Input records —

---*---

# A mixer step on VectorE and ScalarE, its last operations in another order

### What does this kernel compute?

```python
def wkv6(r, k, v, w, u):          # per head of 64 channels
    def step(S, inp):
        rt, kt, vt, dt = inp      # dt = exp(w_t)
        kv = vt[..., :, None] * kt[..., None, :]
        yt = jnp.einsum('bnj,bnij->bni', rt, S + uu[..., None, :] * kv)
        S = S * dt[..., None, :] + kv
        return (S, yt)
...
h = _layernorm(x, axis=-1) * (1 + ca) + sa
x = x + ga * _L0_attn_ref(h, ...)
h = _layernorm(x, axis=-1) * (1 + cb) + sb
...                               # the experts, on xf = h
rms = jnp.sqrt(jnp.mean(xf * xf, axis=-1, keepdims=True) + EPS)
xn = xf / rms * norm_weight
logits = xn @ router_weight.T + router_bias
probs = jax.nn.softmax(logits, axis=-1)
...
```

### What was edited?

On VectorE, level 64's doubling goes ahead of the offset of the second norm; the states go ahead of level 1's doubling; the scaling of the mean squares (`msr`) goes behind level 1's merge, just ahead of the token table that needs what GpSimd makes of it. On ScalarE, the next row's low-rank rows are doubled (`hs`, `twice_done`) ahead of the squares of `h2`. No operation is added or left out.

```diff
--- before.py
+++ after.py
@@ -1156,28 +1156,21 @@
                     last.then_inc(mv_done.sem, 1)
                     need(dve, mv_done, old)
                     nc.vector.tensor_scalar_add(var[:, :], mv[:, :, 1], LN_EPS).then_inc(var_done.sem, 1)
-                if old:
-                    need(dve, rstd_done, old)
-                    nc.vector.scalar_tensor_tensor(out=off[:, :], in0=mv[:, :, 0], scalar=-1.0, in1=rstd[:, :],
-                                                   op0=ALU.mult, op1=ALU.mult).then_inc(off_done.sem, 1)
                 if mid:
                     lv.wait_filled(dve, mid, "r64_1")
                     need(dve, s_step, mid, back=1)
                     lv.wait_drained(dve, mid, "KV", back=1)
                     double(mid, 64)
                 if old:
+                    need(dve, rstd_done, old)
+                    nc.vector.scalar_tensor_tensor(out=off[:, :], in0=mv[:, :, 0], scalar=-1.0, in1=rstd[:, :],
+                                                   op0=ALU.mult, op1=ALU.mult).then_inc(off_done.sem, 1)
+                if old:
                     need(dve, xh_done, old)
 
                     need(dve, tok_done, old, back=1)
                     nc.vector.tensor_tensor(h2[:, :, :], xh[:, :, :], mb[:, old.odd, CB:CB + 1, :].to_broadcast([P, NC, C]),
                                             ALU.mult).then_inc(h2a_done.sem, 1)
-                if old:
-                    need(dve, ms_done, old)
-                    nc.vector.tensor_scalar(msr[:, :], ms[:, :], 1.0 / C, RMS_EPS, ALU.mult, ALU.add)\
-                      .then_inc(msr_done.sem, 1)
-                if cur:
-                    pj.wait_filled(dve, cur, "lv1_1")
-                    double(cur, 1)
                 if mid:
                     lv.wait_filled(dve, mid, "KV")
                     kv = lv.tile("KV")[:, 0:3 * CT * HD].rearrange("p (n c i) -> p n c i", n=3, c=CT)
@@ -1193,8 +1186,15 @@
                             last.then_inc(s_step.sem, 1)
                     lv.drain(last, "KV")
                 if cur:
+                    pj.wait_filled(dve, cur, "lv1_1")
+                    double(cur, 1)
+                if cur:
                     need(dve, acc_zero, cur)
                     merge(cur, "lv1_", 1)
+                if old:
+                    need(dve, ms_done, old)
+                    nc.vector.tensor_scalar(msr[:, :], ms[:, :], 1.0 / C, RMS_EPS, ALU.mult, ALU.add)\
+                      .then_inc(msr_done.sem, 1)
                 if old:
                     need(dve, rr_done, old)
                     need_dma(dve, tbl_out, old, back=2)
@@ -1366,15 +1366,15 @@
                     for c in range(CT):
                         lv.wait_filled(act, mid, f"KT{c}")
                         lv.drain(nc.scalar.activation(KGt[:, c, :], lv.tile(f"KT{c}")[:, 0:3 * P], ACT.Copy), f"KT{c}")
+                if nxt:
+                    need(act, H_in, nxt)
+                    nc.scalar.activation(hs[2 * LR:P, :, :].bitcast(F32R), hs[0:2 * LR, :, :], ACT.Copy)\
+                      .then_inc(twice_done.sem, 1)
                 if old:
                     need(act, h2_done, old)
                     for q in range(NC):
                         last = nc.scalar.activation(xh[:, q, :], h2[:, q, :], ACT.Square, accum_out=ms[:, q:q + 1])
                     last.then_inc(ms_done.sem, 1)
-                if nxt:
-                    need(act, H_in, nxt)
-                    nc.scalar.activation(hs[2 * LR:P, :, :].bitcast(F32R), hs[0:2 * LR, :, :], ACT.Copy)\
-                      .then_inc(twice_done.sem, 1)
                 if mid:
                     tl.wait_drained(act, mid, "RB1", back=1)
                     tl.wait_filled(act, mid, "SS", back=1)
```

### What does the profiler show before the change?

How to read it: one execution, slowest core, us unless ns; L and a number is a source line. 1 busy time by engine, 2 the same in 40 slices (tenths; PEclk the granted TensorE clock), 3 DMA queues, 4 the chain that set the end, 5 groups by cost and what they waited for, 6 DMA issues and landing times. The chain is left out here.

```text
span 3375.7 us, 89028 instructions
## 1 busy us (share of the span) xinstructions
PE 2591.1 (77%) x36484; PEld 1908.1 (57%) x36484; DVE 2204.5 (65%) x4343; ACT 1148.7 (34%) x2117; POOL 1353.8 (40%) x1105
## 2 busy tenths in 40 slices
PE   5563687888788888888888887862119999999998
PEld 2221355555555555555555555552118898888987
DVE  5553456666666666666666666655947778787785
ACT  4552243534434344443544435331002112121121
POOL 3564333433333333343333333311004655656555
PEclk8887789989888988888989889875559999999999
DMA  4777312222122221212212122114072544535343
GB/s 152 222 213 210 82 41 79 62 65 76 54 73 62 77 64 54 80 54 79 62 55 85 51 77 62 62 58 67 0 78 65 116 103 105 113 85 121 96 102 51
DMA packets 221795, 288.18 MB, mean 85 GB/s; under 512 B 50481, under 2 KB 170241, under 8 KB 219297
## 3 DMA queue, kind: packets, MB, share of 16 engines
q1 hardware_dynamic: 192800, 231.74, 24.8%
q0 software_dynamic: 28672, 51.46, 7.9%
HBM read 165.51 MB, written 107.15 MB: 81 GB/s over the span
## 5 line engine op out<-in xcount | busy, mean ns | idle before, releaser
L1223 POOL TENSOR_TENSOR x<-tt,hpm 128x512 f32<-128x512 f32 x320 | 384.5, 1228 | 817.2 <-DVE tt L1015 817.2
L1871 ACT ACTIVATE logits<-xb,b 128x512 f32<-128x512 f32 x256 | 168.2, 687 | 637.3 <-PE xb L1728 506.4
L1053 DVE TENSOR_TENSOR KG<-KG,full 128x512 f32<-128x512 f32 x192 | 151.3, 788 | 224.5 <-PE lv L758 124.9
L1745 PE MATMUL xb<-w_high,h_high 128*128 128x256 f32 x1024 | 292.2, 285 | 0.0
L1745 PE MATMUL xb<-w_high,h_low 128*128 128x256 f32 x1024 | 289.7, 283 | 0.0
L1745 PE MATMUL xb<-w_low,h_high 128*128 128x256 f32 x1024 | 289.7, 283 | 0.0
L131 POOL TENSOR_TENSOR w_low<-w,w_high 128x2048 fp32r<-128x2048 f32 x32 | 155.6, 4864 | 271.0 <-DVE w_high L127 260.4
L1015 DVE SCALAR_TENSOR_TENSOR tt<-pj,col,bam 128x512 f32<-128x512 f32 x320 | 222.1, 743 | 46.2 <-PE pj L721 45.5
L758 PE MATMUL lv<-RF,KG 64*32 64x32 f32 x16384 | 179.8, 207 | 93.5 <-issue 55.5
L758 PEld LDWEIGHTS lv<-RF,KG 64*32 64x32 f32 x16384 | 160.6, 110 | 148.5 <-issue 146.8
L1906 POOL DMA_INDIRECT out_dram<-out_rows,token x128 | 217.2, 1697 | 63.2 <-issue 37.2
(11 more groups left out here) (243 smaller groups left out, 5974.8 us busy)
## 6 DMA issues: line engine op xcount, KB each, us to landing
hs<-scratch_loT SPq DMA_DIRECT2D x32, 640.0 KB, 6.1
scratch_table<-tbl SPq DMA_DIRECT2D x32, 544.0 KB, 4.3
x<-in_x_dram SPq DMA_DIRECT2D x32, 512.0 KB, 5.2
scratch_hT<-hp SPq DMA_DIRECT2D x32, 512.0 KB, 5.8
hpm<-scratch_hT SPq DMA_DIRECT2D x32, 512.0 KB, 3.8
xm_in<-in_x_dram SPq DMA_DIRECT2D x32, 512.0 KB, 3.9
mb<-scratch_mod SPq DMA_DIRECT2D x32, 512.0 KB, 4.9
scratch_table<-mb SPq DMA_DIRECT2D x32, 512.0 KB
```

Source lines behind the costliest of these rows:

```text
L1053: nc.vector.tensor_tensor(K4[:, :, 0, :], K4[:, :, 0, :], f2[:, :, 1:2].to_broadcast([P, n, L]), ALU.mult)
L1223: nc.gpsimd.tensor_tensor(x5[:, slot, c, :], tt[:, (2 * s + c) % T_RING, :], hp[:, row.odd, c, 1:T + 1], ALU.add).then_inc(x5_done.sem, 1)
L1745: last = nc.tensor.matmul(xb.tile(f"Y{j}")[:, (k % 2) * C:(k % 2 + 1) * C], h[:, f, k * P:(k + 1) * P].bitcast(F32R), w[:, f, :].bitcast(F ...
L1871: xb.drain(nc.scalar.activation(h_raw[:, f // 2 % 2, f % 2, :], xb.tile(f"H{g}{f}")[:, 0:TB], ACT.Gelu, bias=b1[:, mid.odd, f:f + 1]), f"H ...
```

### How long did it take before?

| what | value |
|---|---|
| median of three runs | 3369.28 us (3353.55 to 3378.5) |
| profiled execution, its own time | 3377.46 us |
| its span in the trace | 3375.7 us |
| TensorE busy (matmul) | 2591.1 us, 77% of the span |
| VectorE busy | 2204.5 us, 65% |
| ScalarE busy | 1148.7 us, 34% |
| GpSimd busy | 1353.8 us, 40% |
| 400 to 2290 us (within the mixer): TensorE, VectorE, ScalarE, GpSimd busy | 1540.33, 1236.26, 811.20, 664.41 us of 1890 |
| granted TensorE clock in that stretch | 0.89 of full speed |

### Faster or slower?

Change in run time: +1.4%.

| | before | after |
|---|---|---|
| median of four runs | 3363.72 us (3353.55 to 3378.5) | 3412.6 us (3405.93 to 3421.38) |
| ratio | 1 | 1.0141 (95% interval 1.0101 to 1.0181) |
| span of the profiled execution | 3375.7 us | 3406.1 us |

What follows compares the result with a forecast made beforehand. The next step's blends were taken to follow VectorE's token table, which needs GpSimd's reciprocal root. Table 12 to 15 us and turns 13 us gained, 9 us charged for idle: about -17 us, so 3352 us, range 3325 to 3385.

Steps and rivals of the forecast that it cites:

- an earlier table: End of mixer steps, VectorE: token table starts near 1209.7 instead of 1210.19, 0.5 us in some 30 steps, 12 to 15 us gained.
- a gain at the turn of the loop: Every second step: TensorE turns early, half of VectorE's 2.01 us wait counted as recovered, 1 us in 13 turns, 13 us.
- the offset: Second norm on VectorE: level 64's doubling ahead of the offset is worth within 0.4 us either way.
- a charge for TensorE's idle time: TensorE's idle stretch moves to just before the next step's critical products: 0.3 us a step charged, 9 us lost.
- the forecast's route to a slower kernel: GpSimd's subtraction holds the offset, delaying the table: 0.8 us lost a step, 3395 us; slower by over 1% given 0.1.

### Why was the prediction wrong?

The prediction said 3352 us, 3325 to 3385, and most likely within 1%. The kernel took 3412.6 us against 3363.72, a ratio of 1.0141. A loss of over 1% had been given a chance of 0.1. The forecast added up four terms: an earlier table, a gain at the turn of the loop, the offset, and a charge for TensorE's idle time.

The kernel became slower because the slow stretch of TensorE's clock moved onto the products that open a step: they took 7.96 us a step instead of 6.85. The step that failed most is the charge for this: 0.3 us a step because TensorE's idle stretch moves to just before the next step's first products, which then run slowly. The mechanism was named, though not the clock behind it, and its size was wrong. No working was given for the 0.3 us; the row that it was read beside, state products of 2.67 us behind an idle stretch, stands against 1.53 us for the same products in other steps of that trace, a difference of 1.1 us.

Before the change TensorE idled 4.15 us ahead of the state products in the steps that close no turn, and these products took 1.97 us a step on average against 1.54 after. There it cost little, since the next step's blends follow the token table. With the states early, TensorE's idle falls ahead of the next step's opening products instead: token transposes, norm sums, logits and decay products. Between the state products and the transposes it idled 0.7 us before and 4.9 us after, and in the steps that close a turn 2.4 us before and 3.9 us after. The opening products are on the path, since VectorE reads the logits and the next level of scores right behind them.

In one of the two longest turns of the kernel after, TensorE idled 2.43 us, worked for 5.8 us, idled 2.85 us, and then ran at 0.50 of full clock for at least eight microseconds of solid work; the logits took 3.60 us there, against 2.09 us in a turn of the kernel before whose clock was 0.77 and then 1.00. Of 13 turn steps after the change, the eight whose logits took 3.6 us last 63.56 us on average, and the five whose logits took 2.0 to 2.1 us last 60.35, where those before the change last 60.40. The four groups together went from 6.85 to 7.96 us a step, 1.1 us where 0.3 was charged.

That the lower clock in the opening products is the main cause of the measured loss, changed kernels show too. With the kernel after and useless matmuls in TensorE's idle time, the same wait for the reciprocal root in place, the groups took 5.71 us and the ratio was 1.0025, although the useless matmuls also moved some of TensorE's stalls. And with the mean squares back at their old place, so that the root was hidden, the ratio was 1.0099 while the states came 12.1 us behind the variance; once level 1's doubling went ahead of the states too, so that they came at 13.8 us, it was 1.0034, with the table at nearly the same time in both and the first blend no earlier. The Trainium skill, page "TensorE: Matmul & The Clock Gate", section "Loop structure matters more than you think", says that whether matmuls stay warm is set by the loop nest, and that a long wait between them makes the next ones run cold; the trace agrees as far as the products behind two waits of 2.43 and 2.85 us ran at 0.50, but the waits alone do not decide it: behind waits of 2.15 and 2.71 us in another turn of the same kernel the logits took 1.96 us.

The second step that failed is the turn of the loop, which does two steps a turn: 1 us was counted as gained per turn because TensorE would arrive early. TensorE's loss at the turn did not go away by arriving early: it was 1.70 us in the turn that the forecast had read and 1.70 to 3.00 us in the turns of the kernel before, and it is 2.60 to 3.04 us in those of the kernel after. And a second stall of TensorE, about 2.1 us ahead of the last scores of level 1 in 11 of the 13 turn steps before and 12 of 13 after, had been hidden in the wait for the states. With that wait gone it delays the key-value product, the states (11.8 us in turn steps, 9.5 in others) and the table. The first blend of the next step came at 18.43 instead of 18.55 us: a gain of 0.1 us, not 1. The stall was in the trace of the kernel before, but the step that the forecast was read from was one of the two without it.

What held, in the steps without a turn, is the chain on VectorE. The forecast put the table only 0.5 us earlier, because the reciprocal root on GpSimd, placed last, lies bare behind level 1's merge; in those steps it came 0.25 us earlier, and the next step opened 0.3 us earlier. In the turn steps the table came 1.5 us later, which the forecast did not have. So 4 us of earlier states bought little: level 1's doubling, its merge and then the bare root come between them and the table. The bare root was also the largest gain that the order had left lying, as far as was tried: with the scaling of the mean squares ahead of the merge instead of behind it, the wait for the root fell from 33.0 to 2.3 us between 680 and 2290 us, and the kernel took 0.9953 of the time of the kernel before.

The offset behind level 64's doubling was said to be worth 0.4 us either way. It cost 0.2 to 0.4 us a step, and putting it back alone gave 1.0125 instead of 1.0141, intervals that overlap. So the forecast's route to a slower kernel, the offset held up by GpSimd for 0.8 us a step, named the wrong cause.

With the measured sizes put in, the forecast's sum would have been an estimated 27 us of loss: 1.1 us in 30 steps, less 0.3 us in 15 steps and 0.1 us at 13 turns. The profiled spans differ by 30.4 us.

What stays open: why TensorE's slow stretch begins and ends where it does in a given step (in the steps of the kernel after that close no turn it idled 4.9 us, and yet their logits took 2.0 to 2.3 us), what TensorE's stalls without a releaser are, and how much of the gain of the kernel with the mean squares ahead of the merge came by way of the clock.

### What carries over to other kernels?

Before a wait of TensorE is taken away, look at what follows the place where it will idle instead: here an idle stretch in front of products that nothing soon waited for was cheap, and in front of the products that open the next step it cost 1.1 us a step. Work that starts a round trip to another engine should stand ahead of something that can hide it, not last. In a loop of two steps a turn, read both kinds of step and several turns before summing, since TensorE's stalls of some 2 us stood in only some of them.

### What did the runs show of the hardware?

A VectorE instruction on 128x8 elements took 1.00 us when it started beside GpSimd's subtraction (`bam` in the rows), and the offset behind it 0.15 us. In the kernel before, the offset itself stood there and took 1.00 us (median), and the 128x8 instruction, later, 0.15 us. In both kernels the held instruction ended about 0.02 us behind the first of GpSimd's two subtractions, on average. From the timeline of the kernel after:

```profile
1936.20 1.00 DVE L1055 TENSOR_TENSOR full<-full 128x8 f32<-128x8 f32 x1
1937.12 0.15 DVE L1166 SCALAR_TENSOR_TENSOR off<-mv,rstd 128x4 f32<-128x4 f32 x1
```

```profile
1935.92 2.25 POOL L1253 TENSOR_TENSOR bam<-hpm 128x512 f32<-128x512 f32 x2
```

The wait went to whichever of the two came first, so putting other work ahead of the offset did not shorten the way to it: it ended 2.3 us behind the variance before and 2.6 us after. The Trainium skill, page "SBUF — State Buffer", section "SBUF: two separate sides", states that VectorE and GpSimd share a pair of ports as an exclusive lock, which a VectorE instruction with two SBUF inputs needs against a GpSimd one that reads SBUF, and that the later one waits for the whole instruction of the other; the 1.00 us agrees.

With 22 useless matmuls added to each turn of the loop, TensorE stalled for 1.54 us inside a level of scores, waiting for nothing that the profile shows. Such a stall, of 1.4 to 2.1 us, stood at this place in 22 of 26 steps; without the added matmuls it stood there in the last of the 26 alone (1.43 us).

---*---

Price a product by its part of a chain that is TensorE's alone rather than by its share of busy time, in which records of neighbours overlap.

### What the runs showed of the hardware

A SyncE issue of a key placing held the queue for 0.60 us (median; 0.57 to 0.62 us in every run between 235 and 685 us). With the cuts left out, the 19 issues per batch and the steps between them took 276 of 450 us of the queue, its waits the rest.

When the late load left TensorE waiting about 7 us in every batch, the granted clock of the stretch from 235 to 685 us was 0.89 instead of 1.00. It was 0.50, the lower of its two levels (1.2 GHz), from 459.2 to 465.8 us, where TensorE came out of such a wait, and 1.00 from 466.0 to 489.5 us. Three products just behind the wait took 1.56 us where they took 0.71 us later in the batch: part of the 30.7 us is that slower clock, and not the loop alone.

---*---

Lines holding the string "lost": find them in the listing above and copy each one.

- a charge for TensorE's idle time: TensorE's idle stretch moves to just before the next step's critical products: 0.3 us a step charged, 9 us lost.
- the forecast's route to a slower kernel: GpSimd's subtraction holds the offset, delaying the table: 0.8 us lost a step, 3395 us; slower by over 1% given 0.1.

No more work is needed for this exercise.